The featured speaker of the night, Kellie Wells, shared her story of overcoming challenging circumstances. When Kellie was nine years old her mother and father divorced. Her mother remarried. Kelli and her step father got along well, until her mother moved her and her siblings into his house the town over and he began to sexually assault her. It began gradually and became progressively worse.

Despite these hurdles she faced at home, the hurdles she jumped over at her track meets led her team to their first winning season when she was 13 years old.  “I told people because it was my only option. I was running, running from everything. Running from what had happened,” said Wells.

When Kellie was 16 years old she moved out of her step father’s house and into her father’s house. Three weeks prior her step father had raped her. Two weeks after her move, and four days before the state championship, she arrived home late due to a car accident on her way home. The next morning she was woken by her father and the news of who had been killed in the accident. It was her stepfather who had been driving drunk. He had killed her mother and another 20-year-old driver in the accident.

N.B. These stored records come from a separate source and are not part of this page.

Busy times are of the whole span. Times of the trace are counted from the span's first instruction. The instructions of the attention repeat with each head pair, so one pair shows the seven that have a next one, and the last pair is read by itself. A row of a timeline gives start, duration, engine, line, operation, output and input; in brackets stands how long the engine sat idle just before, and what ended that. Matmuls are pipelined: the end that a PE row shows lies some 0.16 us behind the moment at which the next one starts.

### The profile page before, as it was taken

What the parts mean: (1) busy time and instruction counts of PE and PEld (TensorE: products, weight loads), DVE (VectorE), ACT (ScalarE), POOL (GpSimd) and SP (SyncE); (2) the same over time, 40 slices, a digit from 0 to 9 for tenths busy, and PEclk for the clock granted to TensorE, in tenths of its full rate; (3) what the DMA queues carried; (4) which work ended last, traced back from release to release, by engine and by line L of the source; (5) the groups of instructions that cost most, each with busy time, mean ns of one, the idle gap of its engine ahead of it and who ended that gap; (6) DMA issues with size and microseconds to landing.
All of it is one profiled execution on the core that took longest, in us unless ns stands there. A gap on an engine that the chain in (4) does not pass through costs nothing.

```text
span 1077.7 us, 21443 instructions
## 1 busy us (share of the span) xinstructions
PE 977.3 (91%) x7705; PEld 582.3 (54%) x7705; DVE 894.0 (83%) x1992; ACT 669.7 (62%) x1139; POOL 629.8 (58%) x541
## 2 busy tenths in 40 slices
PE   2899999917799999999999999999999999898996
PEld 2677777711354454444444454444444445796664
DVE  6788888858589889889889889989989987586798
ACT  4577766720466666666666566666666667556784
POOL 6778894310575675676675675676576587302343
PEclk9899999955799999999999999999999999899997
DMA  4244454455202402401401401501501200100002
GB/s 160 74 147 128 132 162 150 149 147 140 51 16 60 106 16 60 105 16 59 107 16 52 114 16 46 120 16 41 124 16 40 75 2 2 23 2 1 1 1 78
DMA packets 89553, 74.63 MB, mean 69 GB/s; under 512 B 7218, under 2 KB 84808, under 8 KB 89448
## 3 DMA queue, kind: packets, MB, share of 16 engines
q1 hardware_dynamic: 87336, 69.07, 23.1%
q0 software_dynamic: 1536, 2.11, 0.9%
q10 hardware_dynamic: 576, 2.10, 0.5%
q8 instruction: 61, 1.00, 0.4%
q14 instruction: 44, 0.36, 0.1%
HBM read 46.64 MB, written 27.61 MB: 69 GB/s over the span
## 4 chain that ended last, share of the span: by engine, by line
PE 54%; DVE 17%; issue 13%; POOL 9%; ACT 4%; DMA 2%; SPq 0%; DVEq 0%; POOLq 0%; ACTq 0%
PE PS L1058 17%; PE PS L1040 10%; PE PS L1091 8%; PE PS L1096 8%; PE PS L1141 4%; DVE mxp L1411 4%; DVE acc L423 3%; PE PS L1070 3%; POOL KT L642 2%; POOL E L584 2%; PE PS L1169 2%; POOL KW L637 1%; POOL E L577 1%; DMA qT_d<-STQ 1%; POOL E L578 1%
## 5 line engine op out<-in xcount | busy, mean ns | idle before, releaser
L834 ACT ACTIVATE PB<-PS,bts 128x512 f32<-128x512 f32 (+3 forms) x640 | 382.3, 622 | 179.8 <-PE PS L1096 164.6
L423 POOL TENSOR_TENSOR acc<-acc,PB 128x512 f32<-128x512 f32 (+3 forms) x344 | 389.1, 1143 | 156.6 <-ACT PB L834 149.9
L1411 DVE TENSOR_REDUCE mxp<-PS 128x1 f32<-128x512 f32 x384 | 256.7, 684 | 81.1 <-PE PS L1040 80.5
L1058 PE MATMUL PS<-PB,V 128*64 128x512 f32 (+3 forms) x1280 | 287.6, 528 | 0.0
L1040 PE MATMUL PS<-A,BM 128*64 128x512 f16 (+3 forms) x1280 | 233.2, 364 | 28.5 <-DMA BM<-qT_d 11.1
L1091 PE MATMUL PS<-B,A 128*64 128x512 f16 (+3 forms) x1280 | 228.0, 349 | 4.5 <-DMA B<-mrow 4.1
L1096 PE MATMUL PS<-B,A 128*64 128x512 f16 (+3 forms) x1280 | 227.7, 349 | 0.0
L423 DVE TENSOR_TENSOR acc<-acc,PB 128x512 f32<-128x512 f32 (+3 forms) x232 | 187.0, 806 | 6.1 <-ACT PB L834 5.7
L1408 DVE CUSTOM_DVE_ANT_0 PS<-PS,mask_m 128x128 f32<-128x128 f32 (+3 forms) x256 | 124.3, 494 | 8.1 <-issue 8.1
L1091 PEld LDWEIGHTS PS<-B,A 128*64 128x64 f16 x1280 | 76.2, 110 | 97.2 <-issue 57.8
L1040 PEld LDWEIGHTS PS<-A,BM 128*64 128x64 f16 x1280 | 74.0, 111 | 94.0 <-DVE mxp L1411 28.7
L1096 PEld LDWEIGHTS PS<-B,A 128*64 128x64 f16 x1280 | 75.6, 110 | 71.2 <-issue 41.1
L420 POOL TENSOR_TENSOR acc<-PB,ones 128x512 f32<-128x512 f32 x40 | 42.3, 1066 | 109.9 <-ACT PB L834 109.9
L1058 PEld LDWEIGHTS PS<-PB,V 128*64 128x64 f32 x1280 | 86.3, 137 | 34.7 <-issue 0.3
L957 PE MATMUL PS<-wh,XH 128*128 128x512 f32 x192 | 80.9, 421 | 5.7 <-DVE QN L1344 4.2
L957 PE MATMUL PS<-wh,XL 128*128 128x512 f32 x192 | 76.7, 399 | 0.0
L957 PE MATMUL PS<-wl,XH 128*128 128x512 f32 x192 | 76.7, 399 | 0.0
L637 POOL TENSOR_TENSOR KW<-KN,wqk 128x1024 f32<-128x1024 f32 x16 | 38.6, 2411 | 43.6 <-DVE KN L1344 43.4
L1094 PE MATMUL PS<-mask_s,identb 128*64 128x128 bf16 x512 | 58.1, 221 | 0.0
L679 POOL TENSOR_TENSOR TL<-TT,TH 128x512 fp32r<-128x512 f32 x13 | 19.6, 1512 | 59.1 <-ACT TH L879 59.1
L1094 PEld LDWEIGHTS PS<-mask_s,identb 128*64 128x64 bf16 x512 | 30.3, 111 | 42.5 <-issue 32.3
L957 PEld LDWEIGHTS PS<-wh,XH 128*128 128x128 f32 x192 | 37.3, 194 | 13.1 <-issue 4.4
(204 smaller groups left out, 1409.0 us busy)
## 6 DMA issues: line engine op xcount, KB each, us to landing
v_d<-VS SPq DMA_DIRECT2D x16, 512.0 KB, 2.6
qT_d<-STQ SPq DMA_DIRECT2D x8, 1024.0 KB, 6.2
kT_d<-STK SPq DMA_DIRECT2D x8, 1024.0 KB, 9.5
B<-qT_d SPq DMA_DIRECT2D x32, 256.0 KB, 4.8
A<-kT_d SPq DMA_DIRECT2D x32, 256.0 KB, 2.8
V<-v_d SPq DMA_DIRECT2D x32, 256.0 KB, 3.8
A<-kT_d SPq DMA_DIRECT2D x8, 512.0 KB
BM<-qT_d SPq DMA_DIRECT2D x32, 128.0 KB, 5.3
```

Despite what had just happened, Wells was still determined to compete in the state championship. There she broke four meet records and won six events. She led her team to first place. “If you say you’re going to do it, you do it,” said Wells.

She buried her mother the next day. Kellie received a hurdling scholarship to Hamilton University and she is a two time All-American.

In the 2008 Olympic trials Wells tore her hamstring and was told she would never run again. She had nowhere to run, literally and figuratively– so she began to tell her story.

“When I got hurt I had no outlet. I couldn’t run. I looked in the mirror and saw something I didn’t like. I was in meaningless relationships looking for love. I couldn’t connect with people or myself. I looked in the mirror and didn’t see a 27 year old woman; I saw a 16 year old girl. I was surrounded by thousands of people and yet I felt constantly alone.”

Her experience is shared by other survivors. One problem with speaking out is that victims are sometimes not believed. Kellie felt that the media accused her of falsifying her story in order to gain fame. MESA cited research that shows only .005% of reported sexual assaults are false. The recovery process, when faced alone, can take years or even a lifetime. “ESPN has to say when I said I was raped– not when I was raped. They say “oh she’ll get over it”, but it literally hurts me. It took me eleven years to visit my mom’s grave,” said Wells.

“I’m here not to run, but to share my story. If I could save one life it means way more than my medal,” said Wells. Kellie Wells, Dr. Joanne Belknap and Reverend Donald H. Mathews shared their stories to help make a difference for those affected by sexual violence. MESA offers a 24- hour rape crisis hotline, counseling and emotional support.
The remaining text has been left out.